The outcome of this incident goes unreported, as Sanae mooches in a fancy goods shop and buys a mug that plays a tune when you lift it up. Chizu asks for directions to find her friend's house, but learns from the neighbour that they had moved out six months earlier and she's saddened to realise that has probably lost contact for good. Meanwhile, Natsu goes to collect the photos taken by her classmate, but the docket is out of date and the assistant (Yûya Shintarô) says he will have to check the files to see if they still exist.
He is converting some home movies to digital and Sanae is watching him. When a cat appears on the screen, she tells him a story about a stray that she had tried to adopt, only for her parents to demur. She thought she saw the cat some time later riding in a cycle basket, but she couldn't be sure. Scenes from the tapes show lots of young children blowing out birthday candles, which reinforces how few kids currently lived in Tama. Contrasting with the candles are the sparklers that Natsu and her friend light in memory of Dai. He had taken pictures of them playing with fireworks before he died and they wonder who will remember him in 4500 years time because he didn't leave behind clay figurines like the ones they had seen in the museum.
Chizu sits on a bench and finishes the coffee in her flask. She watches the girls light the last of the fireworks, just as Sanae's friend sorts through the photos Dai had taken of the pair the previous year. As the darkness deepens, Sanae plays with the musical mug, as she watches the bus pull into the stop beneath her balcony. Chizu sits at home with a cuppa and a snack, while Natsu cycles home and parks her bike before going inside.
Such Dielmanesque details remind us of the discreet charm of the inconsequentialities that make up so much of our days. Kiyohara and cinematographer Yukiko Iioka capture the unremarkable comings and goings without prying, as they play out in a setting that becomes a character in its own right. The boxy buildings and wide roads receive less attention than the nooks and crannies and the glorious greenery, as Chizu gets unconcernedly lost, Sanae diligently does her rounds while keeping an eye on the elderly residents, and Natsu flits between moments of quiet reflection and upsurges of terpsichorean exhilaration. But a real sense of Tama New Town emerges, complete with the good intentions behind its planning and the unfortunate realities that have undermined them, as Kiyohara touches on everything from the enduring legacy of economic recession, the shift away from public housing, the impact of social conservatism on the lives of Japanese women, and the ongoing decline in birth rates.
The godfather of neo-realism, Cesare Zavattini, once claimed that `the ideal film would be ninety minutes in the life of a man to whom nothing happens'. Despite adding two women and an extra half-hour, Kiyohara takes him at his word here, although one also senses the influence on her and editor Azusa Yamazaki of such fine pacers of quotidian action as Naomi Kawase, Hong Sang-soo, and, of course, Chantal Akerman. It all adds up to an intriguing snapshot that leaves the viewer thinking they have got to know the three (deftly played) women, while not actually learning very much about them at all.
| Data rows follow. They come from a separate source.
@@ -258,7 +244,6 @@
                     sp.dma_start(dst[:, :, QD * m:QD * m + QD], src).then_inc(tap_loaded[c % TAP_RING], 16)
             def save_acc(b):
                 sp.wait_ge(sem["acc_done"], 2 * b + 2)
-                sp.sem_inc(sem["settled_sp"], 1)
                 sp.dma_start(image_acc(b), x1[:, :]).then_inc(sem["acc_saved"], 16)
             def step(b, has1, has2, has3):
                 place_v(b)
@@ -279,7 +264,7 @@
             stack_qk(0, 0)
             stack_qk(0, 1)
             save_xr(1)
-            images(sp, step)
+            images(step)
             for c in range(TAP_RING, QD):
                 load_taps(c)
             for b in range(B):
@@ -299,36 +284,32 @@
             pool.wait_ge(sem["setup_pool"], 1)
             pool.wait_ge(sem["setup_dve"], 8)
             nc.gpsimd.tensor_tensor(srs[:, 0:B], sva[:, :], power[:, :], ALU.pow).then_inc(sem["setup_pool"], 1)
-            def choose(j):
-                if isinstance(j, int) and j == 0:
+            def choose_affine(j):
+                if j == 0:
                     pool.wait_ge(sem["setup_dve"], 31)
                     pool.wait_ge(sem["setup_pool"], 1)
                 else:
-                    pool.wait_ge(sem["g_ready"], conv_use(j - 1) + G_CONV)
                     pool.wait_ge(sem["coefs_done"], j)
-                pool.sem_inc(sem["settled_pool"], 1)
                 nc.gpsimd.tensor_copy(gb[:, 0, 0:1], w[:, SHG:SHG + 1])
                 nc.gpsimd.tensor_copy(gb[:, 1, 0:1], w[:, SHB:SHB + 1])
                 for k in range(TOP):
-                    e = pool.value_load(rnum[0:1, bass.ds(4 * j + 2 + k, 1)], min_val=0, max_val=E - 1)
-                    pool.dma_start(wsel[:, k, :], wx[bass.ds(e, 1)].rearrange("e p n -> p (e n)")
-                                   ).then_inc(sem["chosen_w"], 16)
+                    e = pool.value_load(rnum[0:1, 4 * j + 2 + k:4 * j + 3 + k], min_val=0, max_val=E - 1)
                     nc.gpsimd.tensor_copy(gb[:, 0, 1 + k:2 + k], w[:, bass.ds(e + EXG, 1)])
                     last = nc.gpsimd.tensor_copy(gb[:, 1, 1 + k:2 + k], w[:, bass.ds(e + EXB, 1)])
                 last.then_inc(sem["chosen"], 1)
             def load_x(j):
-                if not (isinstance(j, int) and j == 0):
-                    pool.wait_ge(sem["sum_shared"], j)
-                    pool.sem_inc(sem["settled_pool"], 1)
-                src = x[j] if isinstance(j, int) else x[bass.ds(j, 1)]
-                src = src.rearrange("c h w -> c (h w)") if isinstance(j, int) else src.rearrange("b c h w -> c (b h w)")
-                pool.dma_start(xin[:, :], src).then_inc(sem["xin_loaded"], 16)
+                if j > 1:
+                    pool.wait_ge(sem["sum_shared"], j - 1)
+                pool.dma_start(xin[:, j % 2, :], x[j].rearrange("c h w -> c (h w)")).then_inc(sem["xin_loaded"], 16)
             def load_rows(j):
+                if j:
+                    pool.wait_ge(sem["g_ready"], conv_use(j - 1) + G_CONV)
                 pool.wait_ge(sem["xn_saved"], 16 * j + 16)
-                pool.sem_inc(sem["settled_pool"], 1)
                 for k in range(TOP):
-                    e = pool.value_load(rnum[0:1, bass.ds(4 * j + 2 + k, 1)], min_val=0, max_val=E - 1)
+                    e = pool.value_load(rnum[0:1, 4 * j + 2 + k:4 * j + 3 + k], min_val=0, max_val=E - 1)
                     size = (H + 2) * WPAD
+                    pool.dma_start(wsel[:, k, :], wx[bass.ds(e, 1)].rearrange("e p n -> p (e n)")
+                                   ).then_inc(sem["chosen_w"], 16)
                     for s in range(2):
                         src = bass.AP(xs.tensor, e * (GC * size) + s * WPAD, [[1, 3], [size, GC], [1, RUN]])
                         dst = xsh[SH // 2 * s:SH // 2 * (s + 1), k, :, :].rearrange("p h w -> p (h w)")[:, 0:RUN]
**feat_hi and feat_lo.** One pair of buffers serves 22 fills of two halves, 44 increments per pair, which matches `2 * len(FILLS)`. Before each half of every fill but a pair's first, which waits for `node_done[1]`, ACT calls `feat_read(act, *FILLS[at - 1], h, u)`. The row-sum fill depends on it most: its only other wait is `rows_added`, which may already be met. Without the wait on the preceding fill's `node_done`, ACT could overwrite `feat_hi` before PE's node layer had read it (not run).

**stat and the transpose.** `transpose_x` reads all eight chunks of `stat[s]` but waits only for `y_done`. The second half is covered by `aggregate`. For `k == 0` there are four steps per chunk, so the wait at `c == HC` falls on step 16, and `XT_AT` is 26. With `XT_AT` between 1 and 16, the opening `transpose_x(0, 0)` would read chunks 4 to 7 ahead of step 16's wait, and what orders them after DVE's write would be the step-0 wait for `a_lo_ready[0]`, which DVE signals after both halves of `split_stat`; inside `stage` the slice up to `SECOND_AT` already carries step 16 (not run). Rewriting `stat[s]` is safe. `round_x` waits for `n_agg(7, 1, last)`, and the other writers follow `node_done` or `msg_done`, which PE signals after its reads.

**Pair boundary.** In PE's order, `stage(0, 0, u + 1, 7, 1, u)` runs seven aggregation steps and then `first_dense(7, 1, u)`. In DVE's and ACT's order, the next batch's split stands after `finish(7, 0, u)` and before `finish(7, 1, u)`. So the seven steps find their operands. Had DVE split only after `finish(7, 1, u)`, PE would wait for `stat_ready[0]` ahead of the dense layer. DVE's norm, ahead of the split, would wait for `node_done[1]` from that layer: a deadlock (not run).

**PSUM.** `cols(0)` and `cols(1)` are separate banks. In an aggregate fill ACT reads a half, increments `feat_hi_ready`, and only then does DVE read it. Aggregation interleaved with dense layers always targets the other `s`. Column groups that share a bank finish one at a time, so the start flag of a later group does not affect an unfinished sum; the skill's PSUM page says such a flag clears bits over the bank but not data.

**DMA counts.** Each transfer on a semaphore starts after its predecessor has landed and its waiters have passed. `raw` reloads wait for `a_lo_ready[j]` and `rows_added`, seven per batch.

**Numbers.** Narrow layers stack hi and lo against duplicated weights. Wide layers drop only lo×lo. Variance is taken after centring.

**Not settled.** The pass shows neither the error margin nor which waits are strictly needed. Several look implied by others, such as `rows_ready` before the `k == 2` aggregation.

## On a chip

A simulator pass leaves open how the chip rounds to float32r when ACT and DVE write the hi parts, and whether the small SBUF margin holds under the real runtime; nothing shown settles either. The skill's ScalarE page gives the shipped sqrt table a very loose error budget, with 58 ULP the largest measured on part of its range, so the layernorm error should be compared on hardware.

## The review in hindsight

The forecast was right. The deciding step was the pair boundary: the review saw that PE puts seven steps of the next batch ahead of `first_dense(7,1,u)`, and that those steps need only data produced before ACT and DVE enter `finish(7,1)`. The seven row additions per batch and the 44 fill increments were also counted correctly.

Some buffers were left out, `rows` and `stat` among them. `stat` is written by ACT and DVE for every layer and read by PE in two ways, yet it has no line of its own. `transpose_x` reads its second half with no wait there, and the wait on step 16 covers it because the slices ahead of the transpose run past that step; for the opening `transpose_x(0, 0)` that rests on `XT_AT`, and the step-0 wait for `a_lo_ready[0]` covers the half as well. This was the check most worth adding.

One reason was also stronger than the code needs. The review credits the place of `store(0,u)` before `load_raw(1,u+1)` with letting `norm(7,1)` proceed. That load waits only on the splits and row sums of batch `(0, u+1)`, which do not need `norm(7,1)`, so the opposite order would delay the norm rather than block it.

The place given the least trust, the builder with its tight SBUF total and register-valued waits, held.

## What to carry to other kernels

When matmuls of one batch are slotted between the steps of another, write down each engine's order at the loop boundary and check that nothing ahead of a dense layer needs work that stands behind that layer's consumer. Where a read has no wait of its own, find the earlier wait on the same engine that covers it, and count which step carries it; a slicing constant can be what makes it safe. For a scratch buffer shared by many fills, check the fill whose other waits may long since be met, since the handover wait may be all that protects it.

The same goes for the ad hoc combo in the opening scene, although it's tempting to suggest that the delightfully quirky score (actually by jon no son) is them in action. Complementing these short snatches is the sublime sound mix produced by Hwang Young-chang, which irresistibly draws attention to the number of foliage-rustling trees dotted around Tama New Town. They gracefully reinforce the notion that immediacy, ephemerality, and memory are forever jostling in any given life and that we should make the most of every second and respect even the most distant background players in our own little dramas.